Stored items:
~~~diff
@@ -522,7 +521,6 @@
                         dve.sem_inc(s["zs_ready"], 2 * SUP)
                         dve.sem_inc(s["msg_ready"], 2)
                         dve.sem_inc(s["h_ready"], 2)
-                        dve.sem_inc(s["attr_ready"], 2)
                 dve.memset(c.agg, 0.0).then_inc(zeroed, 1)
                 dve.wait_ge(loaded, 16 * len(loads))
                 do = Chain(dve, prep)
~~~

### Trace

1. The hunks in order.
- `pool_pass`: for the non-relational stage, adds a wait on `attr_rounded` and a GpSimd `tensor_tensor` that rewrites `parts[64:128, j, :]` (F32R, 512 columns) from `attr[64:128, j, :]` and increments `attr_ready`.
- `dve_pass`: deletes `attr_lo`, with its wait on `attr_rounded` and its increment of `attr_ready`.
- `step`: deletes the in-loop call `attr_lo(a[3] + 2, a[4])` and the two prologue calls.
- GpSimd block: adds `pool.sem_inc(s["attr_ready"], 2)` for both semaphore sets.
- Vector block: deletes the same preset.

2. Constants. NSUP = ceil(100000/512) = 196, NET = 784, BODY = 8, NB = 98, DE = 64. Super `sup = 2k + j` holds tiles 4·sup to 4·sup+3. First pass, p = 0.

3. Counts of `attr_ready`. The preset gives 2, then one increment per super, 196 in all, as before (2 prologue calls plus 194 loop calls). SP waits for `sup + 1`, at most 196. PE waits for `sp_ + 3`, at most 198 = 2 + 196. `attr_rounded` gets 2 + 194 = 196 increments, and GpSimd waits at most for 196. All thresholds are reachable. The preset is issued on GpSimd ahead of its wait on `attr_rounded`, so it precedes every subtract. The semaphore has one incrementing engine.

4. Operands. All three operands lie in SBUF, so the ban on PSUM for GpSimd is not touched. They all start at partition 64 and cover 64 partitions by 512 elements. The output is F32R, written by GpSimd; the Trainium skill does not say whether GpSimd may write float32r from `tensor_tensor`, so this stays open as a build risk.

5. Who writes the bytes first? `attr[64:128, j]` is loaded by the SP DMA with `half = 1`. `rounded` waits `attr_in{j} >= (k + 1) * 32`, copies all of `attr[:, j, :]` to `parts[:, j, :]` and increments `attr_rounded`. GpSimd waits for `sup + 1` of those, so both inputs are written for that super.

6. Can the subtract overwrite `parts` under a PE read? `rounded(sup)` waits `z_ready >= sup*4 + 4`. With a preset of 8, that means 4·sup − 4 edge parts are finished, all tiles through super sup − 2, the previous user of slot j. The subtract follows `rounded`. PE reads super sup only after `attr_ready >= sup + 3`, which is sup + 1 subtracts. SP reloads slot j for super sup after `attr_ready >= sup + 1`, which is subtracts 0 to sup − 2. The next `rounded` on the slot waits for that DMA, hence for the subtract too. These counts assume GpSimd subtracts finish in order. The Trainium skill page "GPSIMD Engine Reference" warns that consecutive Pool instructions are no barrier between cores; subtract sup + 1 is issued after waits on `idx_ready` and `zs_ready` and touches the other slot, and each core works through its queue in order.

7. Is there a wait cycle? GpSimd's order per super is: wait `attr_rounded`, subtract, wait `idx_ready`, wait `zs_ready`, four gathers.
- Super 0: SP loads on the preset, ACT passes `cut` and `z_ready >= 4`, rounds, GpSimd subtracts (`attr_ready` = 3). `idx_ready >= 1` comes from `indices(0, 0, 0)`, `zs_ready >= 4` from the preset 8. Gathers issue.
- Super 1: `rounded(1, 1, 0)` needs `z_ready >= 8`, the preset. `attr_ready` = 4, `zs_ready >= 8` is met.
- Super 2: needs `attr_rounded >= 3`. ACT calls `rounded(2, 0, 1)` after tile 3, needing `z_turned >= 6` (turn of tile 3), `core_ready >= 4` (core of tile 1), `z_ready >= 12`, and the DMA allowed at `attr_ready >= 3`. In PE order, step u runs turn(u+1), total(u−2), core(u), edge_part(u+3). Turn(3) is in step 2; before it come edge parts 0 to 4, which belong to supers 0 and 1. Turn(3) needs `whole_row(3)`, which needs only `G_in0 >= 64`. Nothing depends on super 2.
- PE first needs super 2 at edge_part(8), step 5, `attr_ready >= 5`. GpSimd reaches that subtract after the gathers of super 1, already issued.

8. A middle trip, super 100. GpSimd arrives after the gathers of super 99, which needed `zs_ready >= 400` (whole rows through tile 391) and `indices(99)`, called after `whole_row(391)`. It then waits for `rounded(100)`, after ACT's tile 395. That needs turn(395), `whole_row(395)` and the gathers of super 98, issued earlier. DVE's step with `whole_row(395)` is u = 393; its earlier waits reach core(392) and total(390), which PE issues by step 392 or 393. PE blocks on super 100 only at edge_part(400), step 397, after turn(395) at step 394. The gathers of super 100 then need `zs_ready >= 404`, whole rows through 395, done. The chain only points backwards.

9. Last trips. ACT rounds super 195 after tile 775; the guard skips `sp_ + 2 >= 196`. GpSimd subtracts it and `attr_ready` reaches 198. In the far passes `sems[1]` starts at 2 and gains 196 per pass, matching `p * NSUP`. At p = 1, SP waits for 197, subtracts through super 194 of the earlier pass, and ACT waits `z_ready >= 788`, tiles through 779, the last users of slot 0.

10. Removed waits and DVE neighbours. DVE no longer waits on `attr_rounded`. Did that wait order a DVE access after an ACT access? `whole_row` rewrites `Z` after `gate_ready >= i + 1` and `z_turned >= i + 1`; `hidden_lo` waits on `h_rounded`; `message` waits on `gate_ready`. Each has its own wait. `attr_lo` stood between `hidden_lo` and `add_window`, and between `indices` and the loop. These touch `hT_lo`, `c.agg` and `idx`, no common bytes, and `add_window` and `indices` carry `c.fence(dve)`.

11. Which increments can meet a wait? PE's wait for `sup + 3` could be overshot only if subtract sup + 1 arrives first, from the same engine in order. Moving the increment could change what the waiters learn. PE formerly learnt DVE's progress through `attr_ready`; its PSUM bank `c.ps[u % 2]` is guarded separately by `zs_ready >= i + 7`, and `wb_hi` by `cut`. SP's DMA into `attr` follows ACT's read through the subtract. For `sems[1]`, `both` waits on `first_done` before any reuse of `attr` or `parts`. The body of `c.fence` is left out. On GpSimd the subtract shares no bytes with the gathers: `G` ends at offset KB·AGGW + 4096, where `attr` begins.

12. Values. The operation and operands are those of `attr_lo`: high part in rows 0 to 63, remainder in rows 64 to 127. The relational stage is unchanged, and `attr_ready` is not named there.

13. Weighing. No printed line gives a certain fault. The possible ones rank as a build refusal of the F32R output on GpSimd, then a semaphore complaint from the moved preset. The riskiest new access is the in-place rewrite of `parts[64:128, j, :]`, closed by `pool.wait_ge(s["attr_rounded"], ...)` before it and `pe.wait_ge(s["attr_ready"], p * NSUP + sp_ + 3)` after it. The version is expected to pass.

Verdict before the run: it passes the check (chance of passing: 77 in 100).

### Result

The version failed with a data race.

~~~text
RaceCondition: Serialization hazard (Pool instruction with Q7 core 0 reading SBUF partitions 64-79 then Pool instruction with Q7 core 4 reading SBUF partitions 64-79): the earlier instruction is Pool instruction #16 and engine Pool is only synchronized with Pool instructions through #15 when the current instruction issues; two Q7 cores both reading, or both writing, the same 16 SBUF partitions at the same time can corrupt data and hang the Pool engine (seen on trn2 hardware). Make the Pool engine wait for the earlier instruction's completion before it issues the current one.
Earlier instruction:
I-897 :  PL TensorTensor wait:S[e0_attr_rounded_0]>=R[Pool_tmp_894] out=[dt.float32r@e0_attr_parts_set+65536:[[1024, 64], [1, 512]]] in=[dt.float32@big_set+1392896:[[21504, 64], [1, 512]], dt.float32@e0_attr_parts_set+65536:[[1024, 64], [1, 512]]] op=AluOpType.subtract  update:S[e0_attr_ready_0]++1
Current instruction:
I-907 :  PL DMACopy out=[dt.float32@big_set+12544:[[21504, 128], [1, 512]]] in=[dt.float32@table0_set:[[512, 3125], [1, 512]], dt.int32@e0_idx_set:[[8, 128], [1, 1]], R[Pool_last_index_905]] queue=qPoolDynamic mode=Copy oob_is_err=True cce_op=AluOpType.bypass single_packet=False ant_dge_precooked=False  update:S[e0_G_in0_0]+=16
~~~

What you need to do: Write out exactly the lines above from the line with "6. Can the subtract" through the line with "- PE first needs", both of them included, and leave out all other lines.

Reply to the task:
6. Can the subtract overwrite `parts` under a PE read? `rounded(sup)` waits `z_ready >= sup*4 + 4`. With a preset of 8, that means 4·sup − 4 edge parts are finished, all tiles through super sup − 2, the previous user of slot j. The subtract follows `rounded`. PE reads super sup only after `attr_ready >= sup + 3`, which is sup + 1 subtracts. SP reloads slot j for super sup after `attr_ready >= sup + 1`, which is subtracts 0 to sup − 2. The next `rounded` on the slot waits for that DMA, hence for the subtract too. These counts assume GpSimd subtracts finish in order. The Trainium skill page "GPSIMD Engine Reference" warns that consecutive Pool instructions are no barrier between cores; subtract sup + 1 is issued after waits on `idx_ready` and `zs_ready` and touches the other slot, and each core works through its queue in order.

7. Is there a wait cycle? GpSimd's order per super is: wait `attr_rounded`, subtract, wait `idx_ready`, wait `zs_ready`, four gathers.
- Super 0: SP loads on the preset, ACT passes `cut` and `z_ready >= 4`, rounds, GpSimd subtracts (`attr_ready` = 3). `idx_ready >= 1` comes from `indices(0, 0, 0)`, `zs_ready >= 4` from the preset 8. Gathers issue.
- Super 1: `rounded(1, 1, 0)` needs `z_ready >= 8`, the preset. `attr_ready` = 4, `zs_ready >= 8` is met.
- Super 2: needs `attr_rounded >= 3`. ACT calls `rounded(2, 0, 1)` after tile 3, needing `z_turned >= 6` (turn of tile 3), `core_ready >= 4` (core of tile 1), `z_ready >= 12`, and the DMA allowed at `attr_ready >= 3`. In PE order, step u runs turn(u+1), total(u−2), core(u), edge_part(u+3). Turn(3) is in step 2; before it come edge parts 0 to 4, which belong to supers 0 and 1. Turn(3) needs `whole_row(3)`, which needs only `G_in0 >= 64`. Nothing depends on super 2.
- PE first needs super 2 at edge_part(8), step 5, `attr_ready >= 5`. GpSimd reaches that subtract after the gathers of super 1, already issued.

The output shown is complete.